Companies - including dual-listed giants Old Mutual and Anglo American - have seen their share prices hit hard in recent weeks as they announced significant dividend cuts to shareholders.

"The world is experiencing the worst recession since World War II and expectations for global growth have [been] reduced from 2% to 0.5%. The macro scenario in South Africa is likely to be less severe," the company said.

"However, there will be some impact from the credit crisis and domestic growth is expected to slow down further from 3% last year to 0.5% for 2009."

FirstRand, the parent of First National Bank (FNB), Rand Merchant Bank, instalment finance operation Wesbank and life insurer Momentum, also warned that a recovery was not on the cards anytime soon: "The benefits to consumers of reducing interest rates will only start to show in late 2009 or the early part of 2010 and economic activity will remain subdued.

"Therefore, given its expectations of declining asset growth and further acceleration of bad debts, combined with the negative impact of reducing interest rates on capital and on the endowment balances, earnings from its local retail franchises will remain under pressure in the second half of the year."

The group also said volatility in financial markets was likely to continue for the remainder of the year, and earnings for the second half of the financial year would be in line with those reported in the first half.

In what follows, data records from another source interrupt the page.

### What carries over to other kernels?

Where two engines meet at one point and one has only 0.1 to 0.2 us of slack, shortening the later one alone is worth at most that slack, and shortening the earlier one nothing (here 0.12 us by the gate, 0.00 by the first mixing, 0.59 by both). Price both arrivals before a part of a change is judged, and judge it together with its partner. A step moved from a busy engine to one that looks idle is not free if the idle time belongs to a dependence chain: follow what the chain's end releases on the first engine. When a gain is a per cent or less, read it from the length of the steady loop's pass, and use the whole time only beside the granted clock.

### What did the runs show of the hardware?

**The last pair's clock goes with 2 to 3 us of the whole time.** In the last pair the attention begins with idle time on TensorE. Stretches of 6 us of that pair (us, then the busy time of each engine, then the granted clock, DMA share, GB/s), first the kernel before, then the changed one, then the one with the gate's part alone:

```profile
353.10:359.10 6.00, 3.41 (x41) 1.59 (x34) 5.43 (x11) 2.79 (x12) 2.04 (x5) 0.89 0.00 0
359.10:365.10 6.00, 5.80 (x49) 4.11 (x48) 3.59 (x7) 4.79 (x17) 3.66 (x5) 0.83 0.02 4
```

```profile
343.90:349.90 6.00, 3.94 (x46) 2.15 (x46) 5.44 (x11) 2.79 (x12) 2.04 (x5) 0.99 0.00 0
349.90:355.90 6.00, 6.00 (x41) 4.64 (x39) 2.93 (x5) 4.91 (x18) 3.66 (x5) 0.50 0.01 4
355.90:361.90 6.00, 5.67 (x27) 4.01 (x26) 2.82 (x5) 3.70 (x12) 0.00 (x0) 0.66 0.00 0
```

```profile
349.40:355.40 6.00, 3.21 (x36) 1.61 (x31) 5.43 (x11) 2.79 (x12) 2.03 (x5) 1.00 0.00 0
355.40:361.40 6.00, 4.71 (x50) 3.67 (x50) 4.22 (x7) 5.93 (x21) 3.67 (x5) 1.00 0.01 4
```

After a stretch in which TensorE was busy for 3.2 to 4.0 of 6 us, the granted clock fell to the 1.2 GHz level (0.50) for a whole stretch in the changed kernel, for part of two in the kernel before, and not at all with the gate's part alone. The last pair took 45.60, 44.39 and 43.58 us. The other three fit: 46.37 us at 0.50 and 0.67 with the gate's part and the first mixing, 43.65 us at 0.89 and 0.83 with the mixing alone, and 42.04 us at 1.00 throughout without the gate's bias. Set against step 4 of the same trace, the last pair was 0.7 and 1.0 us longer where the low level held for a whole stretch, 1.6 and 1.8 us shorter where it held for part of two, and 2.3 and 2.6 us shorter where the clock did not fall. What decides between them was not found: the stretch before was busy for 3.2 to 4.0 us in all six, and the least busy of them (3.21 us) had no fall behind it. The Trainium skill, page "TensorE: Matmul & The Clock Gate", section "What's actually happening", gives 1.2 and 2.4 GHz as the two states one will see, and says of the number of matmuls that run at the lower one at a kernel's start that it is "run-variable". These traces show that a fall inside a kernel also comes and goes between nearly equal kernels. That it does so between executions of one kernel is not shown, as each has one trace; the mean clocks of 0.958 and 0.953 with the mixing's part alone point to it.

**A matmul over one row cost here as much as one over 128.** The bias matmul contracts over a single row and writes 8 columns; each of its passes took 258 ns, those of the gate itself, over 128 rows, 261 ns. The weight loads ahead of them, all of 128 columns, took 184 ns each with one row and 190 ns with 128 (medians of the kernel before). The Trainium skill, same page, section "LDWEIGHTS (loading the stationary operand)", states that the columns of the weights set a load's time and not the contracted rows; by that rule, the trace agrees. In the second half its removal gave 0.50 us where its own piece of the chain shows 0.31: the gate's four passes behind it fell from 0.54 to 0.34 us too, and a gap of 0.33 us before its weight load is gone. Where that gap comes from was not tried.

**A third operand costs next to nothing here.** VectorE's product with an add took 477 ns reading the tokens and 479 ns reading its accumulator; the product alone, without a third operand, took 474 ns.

Headline earnings per share fell from 107.4c to 87.3c, with the dividend being cut from 44c to 34c.

With the South African consumer under pressure and battling to meet vehicle financing obligations, Wesbank's normalised earnings declined 62% to R159m year-on-year.

Earnings at insurance and fund management arm Momentum declined 19% to R740m largely as a result of falling stock markets, but some cross-selling benefits were realised through the relationship with FNB.